◆ Task directions
The line containing "## The diff under test" marks the end: output every line of the data up to it, and that line too, exactly as written.

[Entries taken from a collection]
**********
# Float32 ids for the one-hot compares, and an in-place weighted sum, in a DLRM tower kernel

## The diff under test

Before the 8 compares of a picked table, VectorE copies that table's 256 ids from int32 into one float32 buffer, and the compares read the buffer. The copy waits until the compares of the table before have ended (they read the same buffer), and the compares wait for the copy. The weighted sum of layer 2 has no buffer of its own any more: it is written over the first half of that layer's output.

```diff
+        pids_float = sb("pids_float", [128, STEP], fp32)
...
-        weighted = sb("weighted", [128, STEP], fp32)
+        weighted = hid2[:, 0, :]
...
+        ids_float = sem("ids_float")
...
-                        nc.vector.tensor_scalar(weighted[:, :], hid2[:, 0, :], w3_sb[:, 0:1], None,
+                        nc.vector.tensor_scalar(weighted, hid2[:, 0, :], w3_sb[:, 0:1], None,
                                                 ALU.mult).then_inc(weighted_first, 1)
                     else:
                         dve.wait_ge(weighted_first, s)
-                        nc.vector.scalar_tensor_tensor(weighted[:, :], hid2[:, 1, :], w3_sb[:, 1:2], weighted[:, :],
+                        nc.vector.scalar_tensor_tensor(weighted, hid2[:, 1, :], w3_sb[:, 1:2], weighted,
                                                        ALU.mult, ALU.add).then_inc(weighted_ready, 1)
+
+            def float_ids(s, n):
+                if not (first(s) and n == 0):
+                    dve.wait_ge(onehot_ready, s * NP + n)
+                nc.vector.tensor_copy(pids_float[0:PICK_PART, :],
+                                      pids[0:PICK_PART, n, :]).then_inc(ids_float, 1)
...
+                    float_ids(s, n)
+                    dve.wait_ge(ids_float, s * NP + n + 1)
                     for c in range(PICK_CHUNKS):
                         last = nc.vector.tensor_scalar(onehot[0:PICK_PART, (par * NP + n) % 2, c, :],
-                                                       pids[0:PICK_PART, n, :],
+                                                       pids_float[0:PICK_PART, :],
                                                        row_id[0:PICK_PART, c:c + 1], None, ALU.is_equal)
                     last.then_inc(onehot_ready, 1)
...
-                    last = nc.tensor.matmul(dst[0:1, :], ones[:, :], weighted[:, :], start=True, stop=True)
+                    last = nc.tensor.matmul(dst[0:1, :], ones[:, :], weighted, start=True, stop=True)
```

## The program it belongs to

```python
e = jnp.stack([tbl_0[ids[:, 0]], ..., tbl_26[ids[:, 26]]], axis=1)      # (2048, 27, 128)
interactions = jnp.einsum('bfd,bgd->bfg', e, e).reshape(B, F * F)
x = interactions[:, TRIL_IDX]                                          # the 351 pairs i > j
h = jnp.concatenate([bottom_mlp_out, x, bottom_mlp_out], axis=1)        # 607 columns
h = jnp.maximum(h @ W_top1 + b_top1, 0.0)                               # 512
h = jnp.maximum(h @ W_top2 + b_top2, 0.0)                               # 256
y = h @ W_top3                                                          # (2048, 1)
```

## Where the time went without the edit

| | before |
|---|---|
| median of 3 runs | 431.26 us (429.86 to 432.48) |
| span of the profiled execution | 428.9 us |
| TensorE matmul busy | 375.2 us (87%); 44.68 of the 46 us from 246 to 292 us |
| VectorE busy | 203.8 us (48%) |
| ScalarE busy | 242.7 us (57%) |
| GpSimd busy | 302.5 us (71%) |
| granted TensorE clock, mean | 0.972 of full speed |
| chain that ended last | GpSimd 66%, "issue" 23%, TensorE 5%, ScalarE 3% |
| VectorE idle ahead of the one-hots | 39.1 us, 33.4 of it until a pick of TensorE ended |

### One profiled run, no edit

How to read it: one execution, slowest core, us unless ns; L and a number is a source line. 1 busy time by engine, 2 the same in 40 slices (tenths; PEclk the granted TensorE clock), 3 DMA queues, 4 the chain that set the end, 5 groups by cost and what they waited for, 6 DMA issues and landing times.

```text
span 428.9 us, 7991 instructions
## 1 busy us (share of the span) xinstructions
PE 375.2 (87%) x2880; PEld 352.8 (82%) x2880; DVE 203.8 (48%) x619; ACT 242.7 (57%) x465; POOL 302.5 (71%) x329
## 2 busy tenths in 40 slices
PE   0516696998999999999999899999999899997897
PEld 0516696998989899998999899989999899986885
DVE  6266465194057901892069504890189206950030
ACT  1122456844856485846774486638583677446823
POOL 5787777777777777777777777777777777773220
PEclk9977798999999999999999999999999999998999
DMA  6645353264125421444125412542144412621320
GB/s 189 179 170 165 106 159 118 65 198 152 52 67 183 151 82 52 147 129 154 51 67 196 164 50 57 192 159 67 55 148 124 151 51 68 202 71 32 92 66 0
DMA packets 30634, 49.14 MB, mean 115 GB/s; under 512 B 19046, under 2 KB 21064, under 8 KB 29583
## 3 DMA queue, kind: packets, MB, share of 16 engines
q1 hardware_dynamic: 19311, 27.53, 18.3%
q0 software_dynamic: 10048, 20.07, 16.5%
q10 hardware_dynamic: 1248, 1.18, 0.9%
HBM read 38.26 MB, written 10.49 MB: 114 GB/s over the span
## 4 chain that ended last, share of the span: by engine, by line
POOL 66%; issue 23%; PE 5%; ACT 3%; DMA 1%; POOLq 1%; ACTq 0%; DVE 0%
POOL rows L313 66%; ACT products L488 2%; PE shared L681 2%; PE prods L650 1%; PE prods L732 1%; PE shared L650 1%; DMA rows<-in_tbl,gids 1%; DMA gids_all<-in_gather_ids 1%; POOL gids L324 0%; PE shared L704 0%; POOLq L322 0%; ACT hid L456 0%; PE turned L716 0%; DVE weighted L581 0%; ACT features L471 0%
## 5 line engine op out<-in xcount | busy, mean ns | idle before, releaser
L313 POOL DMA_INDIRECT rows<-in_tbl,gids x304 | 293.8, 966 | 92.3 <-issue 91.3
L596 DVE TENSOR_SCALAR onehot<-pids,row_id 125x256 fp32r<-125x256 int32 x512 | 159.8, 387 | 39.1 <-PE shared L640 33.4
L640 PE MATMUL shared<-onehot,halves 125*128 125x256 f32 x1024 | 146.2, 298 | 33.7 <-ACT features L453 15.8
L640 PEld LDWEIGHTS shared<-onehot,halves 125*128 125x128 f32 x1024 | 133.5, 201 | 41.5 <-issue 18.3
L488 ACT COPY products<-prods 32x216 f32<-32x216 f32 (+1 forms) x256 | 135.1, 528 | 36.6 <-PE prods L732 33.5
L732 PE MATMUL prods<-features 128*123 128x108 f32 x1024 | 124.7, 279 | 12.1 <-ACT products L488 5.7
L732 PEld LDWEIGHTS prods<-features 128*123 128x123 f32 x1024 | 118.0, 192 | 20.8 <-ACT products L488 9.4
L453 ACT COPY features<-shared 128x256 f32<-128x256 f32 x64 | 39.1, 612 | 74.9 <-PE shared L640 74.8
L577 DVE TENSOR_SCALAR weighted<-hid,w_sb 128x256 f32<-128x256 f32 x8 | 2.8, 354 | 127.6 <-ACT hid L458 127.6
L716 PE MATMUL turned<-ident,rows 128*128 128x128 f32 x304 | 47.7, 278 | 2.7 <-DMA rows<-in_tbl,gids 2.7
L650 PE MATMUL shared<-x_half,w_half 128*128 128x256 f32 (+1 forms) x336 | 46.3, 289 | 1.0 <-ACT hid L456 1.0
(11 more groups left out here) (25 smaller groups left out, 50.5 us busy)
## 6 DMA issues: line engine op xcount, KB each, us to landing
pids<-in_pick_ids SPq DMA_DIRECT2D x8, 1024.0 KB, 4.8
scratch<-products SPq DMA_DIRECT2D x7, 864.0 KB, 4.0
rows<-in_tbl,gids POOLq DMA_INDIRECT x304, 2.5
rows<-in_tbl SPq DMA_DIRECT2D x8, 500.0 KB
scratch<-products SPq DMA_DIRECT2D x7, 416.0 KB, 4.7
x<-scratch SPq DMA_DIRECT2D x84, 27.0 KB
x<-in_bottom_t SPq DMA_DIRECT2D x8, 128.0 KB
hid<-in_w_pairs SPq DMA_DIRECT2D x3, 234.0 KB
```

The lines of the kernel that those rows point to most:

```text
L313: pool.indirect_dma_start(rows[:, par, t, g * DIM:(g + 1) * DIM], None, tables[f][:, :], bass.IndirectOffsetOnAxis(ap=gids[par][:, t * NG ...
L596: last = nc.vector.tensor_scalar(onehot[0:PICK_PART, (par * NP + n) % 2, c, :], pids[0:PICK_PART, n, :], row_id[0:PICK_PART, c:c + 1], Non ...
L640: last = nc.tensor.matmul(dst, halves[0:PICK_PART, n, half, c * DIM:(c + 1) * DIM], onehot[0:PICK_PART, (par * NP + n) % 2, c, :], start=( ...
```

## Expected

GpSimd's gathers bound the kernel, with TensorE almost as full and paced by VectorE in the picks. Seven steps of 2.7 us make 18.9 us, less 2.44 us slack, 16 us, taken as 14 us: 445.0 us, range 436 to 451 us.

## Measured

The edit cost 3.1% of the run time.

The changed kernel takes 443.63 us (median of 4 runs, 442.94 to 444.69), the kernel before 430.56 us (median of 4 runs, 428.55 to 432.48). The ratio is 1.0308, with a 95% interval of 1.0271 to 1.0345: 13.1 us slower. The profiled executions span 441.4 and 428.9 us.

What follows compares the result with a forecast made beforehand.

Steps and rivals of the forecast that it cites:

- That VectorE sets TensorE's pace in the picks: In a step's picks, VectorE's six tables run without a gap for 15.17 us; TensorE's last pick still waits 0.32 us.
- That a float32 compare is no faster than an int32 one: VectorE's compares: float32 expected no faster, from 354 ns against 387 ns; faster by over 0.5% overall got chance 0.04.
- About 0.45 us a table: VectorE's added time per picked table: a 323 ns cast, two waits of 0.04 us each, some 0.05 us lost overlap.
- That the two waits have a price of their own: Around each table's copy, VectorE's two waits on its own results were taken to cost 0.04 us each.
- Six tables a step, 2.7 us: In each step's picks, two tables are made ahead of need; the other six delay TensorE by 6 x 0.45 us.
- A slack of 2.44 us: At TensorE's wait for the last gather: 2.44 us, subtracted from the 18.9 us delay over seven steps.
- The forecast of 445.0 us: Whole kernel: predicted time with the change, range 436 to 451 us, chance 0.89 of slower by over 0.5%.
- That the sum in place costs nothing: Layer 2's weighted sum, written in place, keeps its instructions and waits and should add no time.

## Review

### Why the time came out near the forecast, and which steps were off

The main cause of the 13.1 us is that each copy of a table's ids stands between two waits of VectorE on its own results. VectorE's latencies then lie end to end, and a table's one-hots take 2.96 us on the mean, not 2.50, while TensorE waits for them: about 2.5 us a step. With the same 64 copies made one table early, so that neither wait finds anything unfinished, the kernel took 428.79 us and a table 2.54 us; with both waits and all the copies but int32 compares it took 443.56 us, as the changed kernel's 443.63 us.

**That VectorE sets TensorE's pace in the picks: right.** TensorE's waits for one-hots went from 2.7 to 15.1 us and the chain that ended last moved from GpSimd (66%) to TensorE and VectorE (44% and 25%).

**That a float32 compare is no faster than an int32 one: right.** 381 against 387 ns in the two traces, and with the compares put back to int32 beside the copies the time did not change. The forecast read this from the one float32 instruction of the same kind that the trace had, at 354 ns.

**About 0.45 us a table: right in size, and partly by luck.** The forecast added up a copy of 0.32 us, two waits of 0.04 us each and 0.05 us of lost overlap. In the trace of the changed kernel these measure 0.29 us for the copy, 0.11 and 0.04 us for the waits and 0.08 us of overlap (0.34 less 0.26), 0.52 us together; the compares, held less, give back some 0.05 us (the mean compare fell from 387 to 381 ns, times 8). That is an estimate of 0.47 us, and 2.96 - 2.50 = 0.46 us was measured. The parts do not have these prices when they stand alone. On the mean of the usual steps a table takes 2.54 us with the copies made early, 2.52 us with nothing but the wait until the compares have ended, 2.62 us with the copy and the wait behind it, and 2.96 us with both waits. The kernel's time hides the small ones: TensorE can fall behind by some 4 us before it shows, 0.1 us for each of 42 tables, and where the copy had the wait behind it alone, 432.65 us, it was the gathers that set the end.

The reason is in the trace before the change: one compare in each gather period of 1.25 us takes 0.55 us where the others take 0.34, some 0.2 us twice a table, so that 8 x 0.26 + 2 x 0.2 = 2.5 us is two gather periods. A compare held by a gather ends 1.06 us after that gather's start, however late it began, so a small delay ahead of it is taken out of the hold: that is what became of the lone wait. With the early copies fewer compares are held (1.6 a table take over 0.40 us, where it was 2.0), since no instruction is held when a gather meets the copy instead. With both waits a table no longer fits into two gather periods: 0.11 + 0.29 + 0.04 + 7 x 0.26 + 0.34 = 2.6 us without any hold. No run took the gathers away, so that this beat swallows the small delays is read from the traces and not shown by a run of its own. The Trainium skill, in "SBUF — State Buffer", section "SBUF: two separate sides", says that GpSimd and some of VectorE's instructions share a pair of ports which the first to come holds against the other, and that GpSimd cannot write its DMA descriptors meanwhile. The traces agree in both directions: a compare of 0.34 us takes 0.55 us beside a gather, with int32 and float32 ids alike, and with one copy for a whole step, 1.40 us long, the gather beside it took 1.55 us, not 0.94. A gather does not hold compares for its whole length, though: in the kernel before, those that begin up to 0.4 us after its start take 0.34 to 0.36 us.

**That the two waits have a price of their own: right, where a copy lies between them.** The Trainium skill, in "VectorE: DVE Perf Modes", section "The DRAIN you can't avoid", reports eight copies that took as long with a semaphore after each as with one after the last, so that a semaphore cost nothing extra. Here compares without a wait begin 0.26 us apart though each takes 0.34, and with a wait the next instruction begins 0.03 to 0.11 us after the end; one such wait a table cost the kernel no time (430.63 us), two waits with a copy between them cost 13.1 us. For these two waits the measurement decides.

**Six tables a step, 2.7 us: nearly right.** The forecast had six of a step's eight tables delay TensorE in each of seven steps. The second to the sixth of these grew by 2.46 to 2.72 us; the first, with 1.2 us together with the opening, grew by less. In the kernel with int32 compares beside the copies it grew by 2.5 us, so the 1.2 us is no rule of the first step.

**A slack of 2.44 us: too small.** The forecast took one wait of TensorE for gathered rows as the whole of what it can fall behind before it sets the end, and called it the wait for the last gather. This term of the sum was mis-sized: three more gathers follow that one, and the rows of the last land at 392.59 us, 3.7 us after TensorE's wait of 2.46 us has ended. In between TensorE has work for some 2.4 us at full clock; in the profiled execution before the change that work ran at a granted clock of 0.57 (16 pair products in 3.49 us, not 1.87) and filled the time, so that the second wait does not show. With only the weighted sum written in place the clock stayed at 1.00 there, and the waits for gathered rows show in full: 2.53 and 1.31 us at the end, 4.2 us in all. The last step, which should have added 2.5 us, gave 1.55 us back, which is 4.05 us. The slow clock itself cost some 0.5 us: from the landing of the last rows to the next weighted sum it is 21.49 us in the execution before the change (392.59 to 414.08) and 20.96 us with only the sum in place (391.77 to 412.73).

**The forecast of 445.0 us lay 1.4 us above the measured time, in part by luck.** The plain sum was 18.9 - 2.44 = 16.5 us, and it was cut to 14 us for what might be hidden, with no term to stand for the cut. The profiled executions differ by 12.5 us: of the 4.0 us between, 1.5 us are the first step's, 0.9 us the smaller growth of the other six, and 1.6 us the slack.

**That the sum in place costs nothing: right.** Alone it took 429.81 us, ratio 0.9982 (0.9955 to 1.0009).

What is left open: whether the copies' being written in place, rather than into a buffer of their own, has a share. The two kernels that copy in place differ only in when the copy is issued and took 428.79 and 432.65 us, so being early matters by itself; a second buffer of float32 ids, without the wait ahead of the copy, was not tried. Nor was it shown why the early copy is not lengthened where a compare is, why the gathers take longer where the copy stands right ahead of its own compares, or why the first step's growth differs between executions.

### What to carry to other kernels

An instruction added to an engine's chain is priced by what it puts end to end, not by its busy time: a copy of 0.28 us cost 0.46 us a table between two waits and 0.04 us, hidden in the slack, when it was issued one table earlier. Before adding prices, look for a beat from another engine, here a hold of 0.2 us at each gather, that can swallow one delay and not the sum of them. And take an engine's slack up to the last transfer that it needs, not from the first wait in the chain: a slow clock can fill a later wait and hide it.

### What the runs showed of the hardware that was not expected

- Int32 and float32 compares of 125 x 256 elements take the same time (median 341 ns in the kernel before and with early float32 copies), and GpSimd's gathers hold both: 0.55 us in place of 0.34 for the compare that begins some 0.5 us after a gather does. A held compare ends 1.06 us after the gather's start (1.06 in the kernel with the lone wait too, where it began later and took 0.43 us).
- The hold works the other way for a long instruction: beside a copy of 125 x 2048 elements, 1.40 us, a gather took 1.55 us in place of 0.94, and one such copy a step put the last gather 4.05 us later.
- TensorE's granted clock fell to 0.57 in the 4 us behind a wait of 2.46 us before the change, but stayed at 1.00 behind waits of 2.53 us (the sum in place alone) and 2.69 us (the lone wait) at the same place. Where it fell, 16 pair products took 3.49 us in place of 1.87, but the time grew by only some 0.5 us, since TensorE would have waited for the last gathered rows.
**********
◆ Your solution
# Float32 ids for the one-hot compares, and an in-place weighted sum, in a DLRM tower kernel

## The diff under test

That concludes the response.